Gurkenglas comments on My AGI Threat Model: Misaligned Model-Based RL Agent

Gurkenglas 27 Mar 2021 11:48 UTC
2 points
0
example
You point your math research generator at AI safety. It starts analyzing the graph of what programs will self-modify into what programs; which subgraphs are closed under successors; how you might define structure-preserving morphisms on graphs like this one; what existing category theory applies to the resulting kind of morphism. It finds the more general question of which agents achieve their goals in an environment containing what programs. (Self-modification is equivalent to instantiating such a program.) It finds a bunch of properties that such agents and programs can have—for example, tool AIs that help large classes of agents so long as they don’t ask questions that turn the tool AIs into agent AIs.
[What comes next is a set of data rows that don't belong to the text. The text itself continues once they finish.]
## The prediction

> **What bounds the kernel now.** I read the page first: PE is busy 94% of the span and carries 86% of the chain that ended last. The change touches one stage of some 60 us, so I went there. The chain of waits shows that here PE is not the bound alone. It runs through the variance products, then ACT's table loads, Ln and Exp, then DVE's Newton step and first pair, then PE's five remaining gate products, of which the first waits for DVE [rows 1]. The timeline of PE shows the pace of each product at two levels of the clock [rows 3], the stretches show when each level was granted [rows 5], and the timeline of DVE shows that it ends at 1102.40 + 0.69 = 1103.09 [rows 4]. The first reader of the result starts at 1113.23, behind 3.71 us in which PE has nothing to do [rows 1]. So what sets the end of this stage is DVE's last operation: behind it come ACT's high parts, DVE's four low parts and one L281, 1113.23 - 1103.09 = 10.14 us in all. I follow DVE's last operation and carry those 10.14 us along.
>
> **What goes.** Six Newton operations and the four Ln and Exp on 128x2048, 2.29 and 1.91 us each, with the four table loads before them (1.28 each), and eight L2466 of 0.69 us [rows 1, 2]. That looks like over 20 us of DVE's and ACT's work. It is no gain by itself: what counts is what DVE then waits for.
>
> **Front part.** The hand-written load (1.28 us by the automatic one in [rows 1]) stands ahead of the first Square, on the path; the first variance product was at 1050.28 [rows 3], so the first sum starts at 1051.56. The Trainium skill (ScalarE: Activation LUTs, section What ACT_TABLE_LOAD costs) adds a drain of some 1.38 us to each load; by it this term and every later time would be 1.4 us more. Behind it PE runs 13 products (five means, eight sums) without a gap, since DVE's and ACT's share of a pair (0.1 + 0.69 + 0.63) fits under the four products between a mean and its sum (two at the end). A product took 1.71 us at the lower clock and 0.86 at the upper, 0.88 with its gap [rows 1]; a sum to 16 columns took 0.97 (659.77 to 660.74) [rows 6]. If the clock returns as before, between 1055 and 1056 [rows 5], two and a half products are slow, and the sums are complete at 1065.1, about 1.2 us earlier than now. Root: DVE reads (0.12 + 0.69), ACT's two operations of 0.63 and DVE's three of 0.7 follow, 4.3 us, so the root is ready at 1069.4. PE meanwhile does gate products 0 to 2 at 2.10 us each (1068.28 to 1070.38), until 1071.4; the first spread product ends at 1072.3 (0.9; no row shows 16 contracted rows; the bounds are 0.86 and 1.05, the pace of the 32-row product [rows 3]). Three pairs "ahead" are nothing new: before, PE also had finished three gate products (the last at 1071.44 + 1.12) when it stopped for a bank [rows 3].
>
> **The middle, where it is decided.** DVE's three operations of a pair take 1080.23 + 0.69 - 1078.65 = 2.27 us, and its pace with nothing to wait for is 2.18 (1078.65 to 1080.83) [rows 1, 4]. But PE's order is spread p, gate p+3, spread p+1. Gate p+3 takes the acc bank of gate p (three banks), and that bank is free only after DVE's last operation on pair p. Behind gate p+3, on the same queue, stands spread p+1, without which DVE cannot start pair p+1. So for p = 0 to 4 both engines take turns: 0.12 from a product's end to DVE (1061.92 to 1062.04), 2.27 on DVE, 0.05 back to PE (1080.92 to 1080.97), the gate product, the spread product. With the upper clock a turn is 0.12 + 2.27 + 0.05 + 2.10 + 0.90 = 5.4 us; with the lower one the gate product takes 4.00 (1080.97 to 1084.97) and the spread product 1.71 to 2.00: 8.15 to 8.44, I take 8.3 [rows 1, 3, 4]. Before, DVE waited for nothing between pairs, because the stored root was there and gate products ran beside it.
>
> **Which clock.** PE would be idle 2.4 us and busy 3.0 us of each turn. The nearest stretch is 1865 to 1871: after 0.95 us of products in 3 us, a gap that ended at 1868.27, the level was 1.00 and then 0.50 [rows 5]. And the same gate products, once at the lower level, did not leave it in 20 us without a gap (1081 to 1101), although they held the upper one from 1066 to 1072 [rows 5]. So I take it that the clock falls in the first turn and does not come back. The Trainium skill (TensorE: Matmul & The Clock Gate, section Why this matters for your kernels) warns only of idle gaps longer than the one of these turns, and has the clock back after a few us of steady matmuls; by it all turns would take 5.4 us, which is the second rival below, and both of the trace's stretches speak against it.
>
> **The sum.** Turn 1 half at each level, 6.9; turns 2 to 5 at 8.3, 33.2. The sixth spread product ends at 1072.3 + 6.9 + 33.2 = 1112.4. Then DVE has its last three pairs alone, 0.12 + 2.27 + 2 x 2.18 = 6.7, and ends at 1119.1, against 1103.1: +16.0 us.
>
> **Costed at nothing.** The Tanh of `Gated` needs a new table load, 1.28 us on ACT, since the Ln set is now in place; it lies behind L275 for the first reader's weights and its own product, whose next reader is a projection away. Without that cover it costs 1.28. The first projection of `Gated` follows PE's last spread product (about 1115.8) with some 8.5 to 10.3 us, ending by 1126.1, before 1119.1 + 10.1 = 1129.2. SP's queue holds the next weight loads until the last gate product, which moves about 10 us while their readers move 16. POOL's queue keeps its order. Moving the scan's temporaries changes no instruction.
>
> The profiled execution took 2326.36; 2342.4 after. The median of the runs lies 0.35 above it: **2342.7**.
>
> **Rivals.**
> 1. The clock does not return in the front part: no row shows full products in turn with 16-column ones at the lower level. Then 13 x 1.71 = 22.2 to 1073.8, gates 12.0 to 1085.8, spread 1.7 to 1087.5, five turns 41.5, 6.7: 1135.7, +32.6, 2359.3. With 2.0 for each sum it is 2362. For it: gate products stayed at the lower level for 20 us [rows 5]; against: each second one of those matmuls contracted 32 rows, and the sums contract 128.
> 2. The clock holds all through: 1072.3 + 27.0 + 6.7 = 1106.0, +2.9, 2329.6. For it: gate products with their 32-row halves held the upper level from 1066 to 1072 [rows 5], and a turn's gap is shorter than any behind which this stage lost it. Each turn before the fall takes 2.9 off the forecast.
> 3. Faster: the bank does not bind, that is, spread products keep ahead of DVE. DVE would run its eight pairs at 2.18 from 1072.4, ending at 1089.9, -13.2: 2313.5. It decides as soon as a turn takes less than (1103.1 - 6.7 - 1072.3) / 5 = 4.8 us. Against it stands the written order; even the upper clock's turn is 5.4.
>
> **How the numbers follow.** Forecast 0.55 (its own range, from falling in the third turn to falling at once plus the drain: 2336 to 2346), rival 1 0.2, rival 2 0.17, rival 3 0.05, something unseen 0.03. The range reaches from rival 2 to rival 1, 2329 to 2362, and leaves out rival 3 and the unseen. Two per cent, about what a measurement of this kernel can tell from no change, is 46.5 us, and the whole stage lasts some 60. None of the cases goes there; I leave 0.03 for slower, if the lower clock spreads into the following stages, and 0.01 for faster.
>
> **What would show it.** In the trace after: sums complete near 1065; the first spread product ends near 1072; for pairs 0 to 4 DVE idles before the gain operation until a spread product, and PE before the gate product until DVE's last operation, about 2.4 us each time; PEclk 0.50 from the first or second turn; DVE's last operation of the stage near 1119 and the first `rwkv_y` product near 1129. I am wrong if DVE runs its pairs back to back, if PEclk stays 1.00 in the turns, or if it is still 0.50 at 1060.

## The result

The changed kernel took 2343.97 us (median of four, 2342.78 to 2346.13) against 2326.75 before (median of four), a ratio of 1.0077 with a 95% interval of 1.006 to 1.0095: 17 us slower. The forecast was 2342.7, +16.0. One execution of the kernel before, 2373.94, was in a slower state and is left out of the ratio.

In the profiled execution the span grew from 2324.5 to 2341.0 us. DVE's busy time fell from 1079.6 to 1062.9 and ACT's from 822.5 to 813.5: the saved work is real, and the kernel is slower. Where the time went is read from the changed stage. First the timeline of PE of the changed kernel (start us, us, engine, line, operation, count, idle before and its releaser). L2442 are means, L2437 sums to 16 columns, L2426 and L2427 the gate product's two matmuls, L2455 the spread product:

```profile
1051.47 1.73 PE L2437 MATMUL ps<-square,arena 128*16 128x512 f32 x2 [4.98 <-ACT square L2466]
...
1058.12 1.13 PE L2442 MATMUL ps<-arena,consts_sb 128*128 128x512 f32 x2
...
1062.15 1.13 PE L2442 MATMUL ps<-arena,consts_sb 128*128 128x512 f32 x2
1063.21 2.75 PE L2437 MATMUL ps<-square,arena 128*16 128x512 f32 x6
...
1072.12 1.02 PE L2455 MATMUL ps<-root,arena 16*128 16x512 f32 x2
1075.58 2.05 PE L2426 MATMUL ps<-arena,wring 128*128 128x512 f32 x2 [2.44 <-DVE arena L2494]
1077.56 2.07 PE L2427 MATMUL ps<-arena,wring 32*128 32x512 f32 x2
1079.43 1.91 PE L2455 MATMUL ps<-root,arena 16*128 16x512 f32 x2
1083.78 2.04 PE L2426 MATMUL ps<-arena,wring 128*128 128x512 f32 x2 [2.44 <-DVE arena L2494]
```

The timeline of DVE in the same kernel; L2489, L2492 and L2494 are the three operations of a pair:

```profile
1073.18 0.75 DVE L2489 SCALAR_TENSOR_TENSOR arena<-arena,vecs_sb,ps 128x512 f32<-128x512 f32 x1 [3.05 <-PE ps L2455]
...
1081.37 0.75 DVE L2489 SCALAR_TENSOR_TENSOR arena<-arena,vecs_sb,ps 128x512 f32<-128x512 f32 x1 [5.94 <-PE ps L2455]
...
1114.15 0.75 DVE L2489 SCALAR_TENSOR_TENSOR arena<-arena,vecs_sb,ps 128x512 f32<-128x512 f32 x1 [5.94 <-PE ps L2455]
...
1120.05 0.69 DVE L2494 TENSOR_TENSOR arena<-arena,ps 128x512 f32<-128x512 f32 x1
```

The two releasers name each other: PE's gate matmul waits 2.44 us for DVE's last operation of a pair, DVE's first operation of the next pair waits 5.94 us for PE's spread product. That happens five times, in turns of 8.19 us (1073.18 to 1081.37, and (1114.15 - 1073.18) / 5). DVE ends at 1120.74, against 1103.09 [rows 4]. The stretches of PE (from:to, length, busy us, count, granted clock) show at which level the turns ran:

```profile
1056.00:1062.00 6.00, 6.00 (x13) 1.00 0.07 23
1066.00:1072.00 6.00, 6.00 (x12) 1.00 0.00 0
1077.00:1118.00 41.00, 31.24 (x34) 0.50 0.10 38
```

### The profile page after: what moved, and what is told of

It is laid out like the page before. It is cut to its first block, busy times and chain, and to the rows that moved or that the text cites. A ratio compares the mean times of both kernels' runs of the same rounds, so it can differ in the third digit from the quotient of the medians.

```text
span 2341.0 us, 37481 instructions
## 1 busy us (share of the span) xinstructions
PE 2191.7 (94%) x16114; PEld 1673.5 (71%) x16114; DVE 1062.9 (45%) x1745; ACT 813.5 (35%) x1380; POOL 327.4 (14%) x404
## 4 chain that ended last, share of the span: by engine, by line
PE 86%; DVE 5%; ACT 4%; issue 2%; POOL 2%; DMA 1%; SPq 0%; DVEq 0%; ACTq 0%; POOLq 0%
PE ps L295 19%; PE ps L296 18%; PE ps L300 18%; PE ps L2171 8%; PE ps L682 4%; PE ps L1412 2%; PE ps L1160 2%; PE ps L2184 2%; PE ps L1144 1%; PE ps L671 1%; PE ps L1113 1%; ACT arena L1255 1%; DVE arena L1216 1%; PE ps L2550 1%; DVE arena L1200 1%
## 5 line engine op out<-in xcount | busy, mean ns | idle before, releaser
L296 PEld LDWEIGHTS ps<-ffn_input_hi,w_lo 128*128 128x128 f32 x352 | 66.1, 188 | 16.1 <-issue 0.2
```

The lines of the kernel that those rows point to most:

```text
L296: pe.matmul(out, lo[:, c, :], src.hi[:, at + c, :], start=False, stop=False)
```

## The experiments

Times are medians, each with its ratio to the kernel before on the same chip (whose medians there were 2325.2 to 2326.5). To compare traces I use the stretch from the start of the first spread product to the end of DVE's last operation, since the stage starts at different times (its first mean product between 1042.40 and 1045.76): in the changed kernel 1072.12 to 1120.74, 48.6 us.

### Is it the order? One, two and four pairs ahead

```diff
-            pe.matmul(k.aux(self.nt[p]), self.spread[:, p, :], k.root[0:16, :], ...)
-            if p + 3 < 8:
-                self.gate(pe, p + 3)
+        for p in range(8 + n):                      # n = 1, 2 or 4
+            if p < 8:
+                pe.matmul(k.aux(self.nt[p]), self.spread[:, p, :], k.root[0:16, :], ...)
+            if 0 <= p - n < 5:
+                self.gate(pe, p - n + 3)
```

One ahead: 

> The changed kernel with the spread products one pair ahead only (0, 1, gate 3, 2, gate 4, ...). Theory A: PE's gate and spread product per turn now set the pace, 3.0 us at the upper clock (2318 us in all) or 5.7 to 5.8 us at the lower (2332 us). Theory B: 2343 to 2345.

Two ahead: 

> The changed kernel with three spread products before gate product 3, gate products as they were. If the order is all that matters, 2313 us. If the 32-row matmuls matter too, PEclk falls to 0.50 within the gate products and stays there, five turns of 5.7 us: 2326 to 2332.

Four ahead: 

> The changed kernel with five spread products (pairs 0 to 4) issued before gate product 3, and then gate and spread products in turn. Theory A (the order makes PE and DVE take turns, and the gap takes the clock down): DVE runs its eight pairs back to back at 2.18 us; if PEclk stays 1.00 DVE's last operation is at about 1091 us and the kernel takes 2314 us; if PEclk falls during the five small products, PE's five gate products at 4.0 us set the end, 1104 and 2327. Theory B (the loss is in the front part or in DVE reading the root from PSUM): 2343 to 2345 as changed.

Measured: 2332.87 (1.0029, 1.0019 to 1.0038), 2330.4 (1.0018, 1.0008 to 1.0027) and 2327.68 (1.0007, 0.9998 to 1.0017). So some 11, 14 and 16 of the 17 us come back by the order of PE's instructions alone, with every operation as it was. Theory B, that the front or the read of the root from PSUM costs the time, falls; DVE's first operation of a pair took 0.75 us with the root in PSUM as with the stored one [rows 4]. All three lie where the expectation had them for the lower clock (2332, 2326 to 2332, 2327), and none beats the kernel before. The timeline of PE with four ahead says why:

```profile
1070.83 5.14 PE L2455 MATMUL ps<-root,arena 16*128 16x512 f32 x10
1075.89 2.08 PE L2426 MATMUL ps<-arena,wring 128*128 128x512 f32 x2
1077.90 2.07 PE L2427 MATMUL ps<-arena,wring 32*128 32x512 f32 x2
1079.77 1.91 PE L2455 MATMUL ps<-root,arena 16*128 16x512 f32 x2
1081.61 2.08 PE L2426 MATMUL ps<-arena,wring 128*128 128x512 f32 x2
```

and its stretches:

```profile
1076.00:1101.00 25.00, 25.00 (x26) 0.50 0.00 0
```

And then you find that a theorem specializes to “You win if you run a program from this set.” and do so.
ask a mathematician
Sure, I don’t see the solution to every question immediately; I have to turn the question over in my head, decompose it, find other questions that are the same until I can solve one of them immediately. And the described generator could do the same, because it would generate the decompositions and rephrasings as lemmata, or as extra conjectures. We would of course need to keep relevant theorems it has already proved in scope so it can apply them, by (very cheap) fine-tuning or tetris-like context window packing. And yes, this gives whatever mesa-optimizer an opportunity to entrench itself in the model.